Sunday, April 27

Merkel’s health intensifies debate over her succession


 

 

After a second episode in which Ms. Merkel, Germany’s chancellor, trembled uncontrollably in public last week, she headed to the airport, took a 12-hour flight to Japan, held 10 bilateral meetings and four group sessions with world leaders, including President Trump, then flew back to Europe for a record-breaking 20-hour negotiation with her European counterparts in Brussels.

The last several days have been a reminder of Ms. Merkel’s storied stamina, proven in countless crisis summits during her 14 years in office.

But they also reinforce the mystery of what exactly is going on with the health of the woman who has been the rock of European politics at a time when the authority of both her party and her country appear to be declining.

When Angela Merkel trembles, the whole union trembles, Stephan-Andreas Casdorff wrote in the Tagesspiegel newspaper.

On the surface, Ms. Merkel’s two recent trembling episodes within the space of 10 days, which followed a previous incident two years ago in Mexico, have been a strikingly low-key affair in Germany, a country fiercely protective of privacy.

Tight-lipped advisers planted the idea that the second recent episode was psychosomatic, brought on by the memory of the first. The chancellor herself deflected questions in Japan, saying she had nothing special to report.

In Brussels this week, Ms. Merkel failed to muster her hallmark consensus-building powers and steer her peers even to her second-choice candidate for the European Union’s top job. Still, in the final hours of negotiations on Tuesday, her influence proved important in getting a German, her defense minister, Ursula von der Leyen, nominated as the president of the powerful European Commission.

But domestically, opinion polls now regularly put Ms. Merkel’s conservatives in second place behind the liberal Greens.

Ms. Merkel’s anointed successor, Annegret Kramp-Karrenbauer, who last fall won the contest to succeed the chancellor as head of their conservative party, has seen her approval rating drop sharply in recent weeks as questions about her capacity to lead the party into the next election have grown louder.

Possible rivals like Armin Laschet, the leader of Germany’s most populous state, North-Rhine Westphalia, and Markus Söder, the leader of Bavaria’s conservatives, who pair with Ms. Merkel’s party nationally are being floated as alternative candidates for the chancellery, an office traditionally tied to party leadership.

In the meantime, Ms. Merkel, freed from having to run the party and organize the next election, has seen her popularity bounce back only reinforcing the contrast with the embattled Ms. Kramp-Karrenbauer.

When the chancellor announced her decision to run for a fourth four-year term in 2017 she added, explicitly, health permitting.

The qualification, which barely registered at the time, now has a different ring to it.

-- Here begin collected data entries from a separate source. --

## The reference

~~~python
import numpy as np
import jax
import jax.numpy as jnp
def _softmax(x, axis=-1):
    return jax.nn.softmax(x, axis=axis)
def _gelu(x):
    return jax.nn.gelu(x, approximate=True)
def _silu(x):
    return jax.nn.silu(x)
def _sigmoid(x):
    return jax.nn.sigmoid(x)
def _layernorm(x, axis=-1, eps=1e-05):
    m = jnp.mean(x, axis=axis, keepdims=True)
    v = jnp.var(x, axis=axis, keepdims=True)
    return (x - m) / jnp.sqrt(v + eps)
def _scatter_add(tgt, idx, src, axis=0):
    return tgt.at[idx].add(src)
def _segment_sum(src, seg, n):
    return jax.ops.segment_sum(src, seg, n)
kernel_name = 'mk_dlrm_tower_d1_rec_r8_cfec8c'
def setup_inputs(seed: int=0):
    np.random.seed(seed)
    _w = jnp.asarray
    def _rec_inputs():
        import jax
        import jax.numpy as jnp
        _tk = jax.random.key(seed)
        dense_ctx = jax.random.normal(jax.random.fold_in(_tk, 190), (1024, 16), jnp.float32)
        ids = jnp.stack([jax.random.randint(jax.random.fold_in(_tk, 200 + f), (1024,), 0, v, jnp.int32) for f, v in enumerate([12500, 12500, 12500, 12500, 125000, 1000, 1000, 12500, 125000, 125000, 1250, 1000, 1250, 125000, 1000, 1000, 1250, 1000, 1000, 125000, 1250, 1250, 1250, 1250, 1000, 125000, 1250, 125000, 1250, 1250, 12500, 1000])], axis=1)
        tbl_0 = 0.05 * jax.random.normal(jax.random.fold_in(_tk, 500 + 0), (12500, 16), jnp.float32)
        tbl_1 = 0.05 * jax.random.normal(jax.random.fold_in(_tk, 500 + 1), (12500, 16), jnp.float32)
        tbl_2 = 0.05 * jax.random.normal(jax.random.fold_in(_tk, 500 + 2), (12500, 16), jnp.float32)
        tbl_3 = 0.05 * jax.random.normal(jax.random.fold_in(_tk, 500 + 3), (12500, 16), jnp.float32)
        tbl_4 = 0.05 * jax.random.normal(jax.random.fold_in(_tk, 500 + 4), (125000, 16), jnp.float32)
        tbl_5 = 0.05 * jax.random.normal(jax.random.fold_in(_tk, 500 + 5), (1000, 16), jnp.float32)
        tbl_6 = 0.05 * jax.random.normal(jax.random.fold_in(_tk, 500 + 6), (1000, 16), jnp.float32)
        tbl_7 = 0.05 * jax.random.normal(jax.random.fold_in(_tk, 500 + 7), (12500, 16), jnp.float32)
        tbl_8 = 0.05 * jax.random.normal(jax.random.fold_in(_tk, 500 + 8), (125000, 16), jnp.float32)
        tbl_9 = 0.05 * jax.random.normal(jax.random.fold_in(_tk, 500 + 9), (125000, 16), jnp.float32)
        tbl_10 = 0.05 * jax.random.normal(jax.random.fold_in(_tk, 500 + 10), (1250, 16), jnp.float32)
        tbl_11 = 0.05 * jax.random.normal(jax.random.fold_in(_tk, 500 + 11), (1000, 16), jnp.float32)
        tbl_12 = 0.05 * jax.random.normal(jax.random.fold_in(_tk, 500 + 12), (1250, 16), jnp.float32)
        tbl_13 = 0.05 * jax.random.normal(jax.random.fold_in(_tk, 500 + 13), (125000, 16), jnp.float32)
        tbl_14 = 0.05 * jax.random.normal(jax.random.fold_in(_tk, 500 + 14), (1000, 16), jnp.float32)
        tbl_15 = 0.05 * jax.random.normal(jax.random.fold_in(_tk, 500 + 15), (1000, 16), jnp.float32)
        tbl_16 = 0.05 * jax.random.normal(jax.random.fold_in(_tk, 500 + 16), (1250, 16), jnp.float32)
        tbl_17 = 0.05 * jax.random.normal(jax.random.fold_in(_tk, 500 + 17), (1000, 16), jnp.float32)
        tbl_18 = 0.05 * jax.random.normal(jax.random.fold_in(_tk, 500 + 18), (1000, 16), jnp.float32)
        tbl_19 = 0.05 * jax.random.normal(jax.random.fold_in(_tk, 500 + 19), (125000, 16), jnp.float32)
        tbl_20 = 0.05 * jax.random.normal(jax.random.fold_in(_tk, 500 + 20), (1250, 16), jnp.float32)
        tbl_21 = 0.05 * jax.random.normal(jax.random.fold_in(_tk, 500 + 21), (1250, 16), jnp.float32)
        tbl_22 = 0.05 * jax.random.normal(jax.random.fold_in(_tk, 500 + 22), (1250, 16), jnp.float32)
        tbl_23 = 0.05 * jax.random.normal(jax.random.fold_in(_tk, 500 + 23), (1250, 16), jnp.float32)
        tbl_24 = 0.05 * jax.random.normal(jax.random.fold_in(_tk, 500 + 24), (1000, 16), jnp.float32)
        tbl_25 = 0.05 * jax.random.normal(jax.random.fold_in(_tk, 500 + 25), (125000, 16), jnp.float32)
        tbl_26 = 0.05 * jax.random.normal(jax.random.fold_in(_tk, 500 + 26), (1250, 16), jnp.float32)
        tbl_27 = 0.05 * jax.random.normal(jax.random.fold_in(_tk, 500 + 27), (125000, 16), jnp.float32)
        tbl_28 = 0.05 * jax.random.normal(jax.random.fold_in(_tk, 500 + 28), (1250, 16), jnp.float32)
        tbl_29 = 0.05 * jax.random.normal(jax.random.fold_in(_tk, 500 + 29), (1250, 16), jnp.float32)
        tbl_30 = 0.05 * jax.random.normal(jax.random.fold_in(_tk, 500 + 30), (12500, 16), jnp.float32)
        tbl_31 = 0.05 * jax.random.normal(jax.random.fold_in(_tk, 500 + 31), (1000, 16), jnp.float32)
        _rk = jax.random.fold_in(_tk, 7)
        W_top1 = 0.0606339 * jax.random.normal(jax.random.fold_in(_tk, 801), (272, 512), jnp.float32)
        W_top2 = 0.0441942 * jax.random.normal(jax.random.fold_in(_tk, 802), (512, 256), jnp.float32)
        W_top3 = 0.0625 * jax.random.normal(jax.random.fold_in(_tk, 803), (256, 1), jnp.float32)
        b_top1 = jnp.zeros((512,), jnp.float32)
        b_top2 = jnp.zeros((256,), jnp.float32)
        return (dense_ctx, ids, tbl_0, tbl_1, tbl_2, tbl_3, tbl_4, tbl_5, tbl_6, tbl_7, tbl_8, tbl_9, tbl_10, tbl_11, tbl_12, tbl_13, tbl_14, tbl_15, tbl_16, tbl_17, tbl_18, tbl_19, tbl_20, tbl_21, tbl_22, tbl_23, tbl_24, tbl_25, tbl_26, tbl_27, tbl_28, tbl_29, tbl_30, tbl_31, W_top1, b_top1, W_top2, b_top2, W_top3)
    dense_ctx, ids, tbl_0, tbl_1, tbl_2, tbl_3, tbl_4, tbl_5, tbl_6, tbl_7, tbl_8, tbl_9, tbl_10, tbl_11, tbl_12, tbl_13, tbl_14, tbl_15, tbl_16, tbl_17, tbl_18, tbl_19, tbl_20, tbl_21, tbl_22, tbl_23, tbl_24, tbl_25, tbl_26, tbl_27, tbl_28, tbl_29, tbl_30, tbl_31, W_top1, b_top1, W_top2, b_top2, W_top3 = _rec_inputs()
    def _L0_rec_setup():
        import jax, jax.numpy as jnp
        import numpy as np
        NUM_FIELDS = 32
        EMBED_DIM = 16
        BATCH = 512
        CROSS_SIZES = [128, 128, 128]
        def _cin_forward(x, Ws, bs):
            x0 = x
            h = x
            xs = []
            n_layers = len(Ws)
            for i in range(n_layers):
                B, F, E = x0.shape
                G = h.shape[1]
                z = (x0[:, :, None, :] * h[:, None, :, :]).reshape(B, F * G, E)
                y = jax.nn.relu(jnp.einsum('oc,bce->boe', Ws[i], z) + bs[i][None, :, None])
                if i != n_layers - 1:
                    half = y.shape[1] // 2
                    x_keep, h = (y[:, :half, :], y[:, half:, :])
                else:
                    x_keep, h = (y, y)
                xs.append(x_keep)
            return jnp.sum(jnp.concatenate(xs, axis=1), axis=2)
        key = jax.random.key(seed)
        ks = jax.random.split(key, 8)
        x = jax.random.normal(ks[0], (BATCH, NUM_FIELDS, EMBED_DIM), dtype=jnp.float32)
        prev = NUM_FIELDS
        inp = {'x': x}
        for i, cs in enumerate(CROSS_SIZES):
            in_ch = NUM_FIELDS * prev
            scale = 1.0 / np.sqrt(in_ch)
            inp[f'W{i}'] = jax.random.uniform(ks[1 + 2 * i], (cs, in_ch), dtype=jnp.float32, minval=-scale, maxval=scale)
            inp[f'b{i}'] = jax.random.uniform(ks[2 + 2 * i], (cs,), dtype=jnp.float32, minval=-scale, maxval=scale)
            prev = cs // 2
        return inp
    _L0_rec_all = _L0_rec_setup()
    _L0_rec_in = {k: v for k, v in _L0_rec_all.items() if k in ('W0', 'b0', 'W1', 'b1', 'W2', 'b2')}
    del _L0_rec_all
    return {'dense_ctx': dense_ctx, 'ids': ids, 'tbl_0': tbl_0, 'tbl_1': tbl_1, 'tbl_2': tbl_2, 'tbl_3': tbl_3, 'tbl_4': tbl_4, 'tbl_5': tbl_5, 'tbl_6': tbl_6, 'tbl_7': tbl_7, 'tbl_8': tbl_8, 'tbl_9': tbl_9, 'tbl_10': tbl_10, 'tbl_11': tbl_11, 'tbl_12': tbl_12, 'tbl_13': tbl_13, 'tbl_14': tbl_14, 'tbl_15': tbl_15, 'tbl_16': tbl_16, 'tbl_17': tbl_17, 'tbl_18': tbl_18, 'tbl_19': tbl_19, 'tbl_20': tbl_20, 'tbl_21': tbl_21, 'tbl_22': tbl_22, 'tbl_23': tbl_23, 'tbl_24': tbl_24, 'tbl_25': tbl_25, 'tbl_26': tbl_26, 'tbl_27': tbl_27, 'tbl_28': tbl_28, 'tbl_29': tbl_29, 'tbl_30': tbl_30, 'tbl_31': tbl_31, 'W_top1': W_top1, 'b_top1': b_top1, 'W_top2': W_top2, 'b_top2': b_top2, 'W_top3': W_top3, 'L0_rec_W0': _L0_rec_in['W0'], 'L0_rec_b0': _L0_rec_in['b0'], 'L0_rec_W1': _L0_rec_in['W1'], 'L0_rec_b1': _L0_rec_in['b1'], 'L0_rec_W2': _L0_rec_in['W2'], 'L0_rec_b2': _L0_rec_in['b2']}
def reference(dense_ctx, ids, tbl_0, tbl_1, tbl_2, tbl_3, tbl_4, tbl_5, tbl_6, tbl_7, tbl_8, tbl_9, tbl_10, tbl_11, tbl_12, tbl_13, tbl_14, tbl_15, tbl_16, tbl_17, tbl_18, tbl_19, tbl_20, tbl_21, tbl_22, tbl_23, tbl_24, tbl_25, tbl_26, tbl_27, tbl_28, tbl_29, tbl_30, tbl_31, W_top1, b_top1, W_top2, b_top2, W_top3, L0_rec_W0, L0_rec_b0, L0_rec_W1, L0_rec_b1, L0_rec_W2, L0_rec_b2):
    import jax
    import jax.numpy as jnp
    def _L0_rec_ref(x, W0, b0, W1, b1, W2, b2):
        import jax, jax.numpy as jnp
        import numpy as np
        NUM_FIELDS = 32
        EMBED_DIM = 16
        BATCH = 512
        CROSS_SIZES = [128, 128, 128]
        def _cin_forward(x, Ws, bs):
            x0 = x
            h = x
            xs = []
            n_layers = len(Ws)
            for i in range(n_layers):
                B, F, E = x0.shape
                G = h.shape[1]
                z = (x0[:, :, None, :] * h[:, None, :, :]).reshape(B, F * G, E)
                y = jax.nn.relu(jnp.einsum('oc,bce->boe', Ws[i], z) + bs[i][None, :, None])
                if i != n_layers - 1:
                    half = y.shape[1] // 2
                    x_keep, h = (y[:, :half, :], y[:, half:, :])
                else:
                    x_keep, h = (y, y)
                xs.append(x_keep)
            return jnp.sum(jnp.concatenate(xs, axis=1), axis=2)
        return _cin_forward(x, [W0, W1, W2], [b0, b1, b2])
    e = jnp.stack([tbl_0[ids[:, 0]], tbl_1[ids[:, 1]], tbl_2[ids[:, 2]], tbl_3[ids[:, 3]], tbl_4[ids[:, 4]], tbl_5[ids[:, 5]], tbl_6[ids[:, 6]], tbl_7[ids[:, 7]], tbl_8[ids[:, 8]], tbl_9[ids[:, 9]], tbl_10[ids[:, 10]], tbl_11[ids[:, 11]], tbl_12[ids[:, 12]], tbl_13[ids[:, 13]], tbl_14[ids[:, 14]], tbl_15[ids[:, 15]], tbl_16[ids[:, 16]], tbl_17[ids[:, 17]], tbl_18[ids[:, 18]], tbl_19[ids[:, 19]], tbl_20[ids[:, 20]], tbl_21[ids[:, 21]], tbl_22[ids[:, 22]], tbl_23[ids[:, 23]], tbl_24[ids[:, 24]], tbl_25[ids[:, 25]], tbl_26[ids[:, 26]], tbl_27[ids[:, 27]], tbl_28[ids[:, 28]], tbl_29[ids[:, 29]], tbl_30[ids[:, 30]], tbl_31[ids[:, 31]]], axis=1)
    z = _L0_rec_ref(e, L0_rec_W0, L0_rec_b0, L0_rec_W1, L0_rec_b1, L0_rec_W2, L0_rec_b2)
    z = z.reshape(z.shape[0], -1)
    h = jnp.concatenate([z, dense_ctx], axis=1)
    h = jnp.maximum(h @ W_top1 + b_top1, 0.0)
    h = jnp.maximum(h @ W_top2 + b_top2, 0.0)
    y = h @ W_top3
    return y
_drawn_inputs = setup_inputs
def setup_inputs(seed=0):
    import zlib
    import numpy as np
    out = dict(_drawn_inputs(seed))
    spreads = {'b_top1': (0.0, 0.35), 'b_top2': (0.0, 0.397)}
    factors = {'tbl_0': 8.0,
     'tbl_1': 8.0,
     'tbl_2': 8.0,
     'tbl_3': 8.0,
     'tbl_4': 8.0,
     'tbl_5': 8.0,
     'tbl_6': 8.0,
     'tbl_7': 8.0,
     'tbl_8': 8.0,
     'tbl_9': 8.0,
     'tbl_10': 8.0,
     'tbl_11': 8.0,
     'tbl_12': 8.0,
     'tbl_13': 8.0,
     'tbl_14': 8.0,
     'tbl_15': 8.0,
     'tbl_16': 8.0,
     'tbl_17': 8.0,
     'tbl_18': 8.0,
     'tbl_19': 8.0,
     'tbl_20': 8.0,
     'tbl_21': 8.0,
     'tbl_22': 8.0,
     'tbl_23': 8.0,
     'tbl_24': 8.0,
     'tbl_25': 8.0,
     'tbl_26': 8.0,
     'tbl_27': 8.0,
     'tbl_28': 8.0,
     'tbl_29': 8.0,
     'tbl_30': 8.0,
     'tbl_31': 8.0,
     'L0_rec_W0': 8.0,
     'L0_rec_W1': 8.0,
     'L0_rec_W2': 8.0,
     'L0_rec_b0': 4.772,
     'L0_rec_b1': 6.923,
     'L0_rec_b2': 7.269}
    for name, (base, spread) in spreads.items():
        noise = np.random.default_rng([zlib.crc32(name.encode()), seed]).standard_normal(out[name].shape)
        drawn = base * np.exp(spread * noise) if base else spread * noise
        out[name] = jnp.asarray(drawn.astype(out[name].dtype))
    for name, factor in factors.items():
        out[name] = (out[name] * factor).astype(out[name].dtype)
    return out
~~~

The flip side of Ms. Merkel’s commitment to serving out her fourth term until 2021, said Nico Fried, a commentator in the Süddeutsche Zeitung newspaper, is the promise to quit if her physical strength reaches its limit.

Citizens can expect that respect of her, Mr. Fried wrote. Just as Merkel can expect the public’s respect in the discussion about her health.

The German public deserves to know what is going on, Mr. Schwennicke wrote. It does not deserve to be treated with Kremlin-levels of secrecy.

Germany is fiercely protective of privacy, and health has always been considered a private matter in the country.

In the 1970s, Chancellor Willy Brandt suffered from grave depression and had multiple affairs, something that was well-known in journalists’ circles during his time in office but was not publicly discussed.

His successor, Chancellor Helmut Schmidt, had a heart ailment that resulted in him being found unconscious in his office multiple times. But again, the news media did not write about his health until after he left office.

Over time, the taboo softened as some German politicians became more open about their health. President Frank-Walter Steinmeier spoke publicly about donating a kidney to his wife.

Wolfgang Schäuble, the veteran lawmaker and former finance minister, has used a wheelchair for decades. And Malu Dreyer, one of Germany’s 16 state governors, publicly announced that she had multiple sclerosis.

But Ms. Merkel has taken privacy to another level and not just on her health, her biographers say.